The flags are different, though. This one is marked as "upstream bug" implying we need something from consul before this bug can proceed and #77 is marked as "enhancement" implying we don't need to wait.
@bryanlarsen it's slightly different. The participants in this issue want to query the services catalog, not the health endpoint.
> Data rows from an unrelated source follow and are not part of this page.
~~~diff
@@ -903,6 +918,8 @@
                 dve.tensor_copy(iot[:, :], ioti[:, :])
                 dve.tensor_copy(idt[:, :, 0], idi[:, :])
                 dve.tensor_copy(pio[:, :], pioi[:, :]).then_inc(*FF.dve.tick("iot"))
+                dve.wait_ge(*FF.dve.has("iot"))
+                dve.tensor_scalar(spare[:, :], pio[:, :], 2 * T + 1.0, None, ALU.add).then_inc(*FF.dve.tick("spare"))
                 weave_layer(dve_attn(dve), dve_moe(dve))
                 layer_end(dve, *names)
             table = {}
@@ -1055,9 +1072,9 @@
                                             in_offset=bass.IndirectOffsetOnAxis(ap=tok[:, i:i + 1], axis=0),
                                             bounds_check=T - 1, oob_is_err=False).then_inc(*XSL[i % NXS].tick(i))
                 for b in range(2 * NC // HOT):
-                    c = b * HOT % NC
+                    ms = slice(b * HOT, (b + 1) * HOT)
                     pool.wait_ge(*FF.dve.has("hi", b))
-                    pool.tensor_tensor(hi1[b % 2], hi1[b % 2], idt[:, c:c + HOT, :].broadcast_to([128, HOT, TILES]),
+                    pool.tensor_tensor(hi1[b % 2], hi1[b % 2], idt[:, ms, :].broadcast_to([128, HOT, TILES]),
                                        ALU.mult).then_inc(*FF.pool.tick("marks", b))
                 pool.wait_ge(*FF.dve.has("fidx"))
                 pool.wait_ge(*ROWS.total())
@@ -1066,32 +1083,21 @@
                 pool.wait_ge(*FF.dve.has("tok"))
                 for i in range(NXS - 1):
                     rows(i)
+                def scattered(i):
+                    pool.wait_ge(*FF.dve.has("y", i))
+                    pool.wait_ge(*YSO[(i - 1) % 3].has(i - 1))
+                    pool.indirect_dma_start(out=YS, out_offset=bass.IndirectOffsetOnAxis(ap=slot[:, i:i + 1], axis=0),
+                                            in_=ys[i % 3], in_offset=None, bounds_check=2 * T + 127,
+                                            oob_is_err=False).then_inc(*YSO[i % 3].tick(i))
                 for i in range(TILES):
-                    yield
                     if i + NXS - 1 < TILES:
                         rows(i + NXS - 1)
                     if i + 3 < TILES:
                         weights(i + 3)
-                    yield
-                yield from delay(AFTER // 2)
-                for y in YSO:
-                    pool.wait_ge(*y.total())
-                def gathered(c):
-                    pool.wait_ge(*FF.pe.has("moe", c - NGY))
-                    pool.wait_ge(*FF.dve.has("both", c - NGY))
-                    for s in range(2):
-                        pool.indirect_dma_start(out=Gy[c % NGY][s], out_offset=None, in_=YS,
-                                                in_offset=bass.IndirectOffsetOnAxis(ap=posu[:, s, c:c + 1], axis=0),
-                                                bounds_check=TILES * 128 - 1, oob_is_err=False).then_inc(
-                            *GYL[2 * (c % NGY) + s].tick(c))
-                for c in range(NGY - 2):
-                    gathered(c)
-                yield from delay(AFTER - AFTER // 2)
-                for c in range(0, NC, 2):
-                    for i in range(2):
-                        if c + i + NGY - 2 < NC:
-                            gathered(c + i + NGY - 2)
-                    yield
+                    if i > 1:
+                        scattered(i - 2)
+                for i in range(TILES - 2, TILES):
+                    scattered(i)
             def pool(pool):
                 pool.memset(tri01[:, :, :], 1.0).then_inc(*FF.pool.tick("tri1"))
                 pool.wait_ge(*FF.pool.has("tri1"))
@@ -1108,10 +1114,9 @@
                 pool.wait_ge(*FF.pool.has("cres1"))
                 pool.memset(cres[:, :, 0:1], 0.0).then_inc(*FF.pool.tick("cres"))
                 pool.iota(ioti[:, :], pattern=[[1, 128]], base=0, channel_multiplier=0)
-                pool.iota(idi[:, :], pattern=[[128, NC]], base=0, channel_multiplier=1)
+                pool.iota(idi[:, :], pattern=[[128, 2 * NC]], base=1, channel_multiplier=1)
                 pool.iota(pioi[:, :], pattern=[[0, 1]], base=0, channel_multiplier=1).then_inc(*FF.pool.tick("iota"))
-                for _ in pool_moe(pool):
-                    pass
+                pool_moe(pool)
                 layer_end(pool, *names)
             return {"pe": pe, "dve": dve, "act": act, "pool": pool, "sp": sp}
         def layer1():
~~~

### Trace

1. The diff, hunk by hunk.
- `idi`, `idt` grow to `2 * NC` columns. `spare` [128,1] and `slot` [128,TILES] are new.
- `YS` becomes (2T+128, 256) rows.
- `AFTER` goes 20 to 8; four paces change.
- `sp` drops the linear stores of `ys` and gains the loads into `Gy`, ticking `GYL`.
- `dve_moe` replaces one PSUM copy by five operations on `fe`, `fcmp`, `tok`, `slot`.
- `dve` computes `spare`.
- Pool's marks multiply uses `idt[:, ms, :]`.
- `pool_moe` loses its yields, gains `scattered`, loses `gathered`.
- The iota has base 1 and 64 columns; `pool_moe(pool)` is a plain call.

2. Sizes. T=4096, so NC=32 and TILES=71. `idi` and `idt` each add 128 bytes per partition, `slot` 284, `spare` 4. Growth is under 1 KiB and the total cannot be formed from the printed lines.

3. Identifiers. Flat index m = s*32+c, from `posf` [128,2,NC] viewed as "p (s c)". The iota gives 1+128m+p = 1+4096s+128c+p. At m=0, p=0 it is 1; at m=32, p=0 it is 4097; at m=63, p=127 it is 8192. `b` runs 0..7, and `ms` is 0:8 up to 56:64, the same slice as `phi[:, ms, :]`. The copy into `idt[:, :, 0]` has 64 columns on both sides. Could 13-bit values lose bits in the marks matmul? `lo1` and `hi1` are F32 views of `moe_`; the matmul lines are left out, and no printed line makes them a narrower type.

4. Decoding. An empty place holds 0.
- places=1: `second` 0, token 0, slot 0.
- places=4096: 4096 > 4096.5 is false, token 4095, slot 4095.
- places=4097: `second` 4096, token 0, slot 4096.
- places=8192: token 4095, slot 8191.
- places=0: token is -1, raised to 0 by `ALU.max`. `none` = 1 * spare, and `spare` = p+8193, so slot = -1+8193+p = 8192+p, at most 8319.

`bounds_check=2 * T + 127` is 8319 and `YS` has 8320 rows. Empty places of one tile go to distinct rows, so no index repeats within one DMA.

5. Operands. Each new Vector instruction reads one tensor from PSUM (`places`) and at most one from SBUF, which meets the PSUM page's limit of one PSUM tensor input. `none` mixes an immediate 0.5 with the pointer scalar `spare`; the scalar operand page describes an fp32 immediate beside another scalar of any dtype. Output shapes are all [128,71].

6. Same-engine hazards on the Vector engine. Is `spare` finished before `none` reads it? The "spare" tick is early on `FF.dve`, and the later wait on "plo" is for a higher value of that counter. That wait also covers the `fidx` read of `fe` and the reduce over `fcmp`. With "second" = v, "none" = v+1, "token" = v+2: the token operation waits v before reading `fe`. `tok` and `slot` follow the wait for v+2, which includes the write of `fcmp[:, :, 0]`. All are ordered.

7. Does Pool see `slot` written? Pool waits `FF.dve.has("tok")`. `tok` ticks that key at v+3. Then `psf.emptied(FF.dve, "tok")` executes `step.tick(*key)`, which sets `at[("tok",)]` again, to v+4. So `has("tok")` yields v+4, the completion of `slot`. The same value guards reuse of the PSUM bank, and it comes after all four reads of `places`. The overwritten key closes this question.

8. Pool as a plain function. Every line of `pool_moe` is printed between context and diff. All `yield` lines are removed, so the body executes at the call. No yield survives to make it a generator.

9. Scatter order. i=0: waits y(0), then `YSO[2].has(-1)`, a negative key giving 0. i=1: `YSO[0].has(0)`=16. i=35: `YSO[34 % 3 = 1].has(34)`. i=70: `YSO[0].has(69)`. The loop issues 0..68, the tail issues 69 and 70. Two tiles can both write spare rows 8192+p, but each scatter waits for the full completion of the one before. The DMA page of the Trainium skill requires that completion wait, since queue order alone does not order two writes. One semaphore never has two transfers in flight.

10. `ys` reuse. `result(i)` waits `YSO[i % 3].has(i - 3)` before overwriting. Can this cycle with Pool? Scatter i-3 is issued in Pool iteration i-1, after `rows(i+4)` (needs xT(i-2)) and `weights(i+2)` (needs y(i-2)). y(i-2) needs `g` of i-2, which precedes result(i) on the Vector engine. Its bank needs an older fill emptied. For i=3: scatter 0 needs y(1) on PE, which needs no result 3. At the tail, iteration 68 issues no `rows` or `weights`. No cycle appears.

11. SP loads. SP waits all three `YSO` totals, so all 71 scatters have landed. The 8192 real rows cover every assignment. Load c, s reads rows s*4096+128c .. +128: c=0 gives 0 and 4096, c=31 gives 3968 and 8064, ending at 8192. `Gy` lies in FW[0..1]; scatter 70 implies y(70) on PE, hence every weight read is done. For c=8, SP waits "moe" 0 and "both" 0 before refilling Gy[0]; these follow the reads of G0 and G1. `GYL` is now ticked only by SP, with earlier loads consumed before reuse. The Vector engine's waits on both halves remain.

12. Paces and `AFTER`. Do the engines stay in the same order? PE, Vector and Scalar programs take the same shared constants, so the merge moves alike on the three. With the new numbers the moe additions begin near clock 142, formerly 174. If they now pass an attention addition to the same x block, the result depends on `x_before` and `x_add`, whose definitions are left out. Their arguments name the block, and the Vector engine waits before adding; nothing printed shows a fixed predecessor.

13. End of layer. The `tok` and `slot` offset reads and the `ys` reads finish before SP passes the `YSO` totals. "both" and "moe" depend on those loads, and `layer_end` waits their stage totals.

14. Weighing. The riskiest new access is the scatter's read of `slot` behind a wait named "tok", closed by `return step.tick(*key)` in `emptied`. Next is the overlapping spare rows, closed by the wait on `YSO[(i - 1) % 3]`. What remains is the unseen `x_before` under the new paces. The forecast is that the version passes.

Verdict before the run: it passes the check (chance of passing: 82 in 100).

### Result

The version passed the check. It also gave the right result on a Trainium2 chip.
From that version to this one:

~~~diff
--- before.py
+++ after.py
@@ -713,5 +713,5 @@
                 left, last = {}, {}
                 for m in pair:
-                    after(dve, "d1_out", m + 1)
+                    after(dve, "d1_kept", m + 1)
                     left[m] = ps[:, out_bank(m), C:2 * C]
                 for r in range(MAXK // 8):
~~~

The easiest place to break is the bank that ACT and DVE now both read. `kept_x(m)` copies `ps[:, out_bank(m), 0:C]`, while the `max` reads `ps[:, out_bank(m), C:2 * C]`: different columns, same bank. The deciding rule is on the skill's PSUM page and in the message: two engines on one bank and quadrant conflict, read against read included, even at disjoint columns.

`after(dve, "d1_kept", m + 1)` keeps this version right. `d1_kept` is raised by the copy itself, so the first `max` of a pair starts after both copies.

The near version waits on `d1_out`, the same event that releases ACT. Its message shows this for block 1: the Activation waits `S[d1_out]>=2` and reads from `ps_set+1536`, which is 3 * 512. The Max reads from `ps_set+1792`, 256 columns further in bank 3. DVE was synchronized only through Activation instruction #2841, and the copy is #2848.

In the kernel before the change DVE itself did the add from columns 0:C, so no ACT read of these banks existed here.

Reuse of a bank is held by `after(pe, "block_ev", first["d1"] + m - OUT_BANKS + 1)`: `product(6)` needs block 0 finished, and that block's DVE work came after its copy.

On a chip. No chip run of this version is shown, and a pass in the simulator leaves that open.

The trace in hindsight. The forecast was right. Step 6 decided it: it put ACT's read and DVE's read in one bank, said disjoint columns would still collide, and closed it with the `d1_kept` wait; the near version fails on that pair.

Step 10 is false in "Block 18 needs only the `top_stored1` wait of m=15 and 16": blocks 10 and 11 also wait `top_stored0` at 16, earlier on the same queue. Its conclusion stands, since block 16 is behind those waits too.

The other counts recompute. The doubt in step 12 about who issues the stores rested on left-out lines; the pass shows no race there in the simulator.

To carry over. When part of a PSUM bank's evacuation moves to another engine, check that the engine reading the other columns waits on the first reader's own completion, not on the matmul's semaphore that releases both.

from version 0.5.0 services was introduced, but I'm not sure if I use it properly. this example gives me "half" empty output of consul service itself (I choosed consul sine everyone have it):
frontend http-in
bind *:80
{{range services}}acl acl_{{.Name}} hdr(host) -i {{.Name}}.service.consul
use_backend backend_{{.Name}} if acl_{{.Name}}
{{end}}
{{range services }}backend backend_{{.Name}}
balance leastconn
option httpclose
{{range service .Name "passing" }} server {{.Name}} {{.Address}}:{{.Port}} maxconn 32
{{end}}{{end}}
result:
frontend http-in
bind *:80
acl acl_consul hdr(host) -i consul.service.consul
use_backend backend_consul if acl_consul
backend backend_consul
balance leastconn
option httpclose
BUT, if I mention about service before like:
{{ $services := service "consul" }}
frontend http-in
bind *:80
{{range services}}acl acl_{{.Name}} hdr(host) -i {{.Name}}.service.consul
use_backend backend_{{.Name}} if acl_{{.Name}}
{{end}}
{{range services }}backend backend_{{.Name}}
balance leastconn
option httpclose
{{range service .Name "passing" }} server {{.Name}} {{.Address}}:{{.Port}} maxconn 32
{{end}}{{end}}
suddenly backeds appears:
frontend http-in
bind *:80
acl acl_consul hdr(host) -i consul.service.consul
use_backend backend_consul if acl_consul
backend backend_consul
balance leastconn
option httpclose
server consul 192.168.59.103:8300 maxconn 32
So is it by design or is this just a first step and this is in your plans, and "patient I must have" :) ?
@sielaq services
is different than service
. services
returns a list of Catalog services, but service
returns a health check service object, which has significantly more information.
This is still an upstream bug in Consul, and sorry for the confusion around service
vs services
.
@sethvargo , So does it mean that I cannot combine both of those? like:
{{range services}} # this supposed to iterate over "Catalog Services"
{{range service .Name}} # this supposed to iterate over "service instances" for every .Name which comes from "Catalog Services"
{{.Address}}:{{.Port}}
{{end}}
{{end}}
Because this is what my previous examples do, probbaly indenting is misleading... If I cannot combine both then we missunderstand what "Catalog Services" is :(
@sielaq no because of #64 :smile:
The different between catalog services and agent services is explained in the Consul API documentation.
@sethvargo , Ok so we understant it properly. Catalog Service - is a global catalog - not a local agent catalog -- exacly what we need. But the combination of both "servieces" and "service" is a logically proper, both of those used "catalog/services" and ~~"catalog/service/
EDIT: I read again about "service" and it end point is "health/service/
so my question is still valid, is it logically proper ? I understand that in the end, result of generated config can contain an empty service (where all instances are in "critical" state).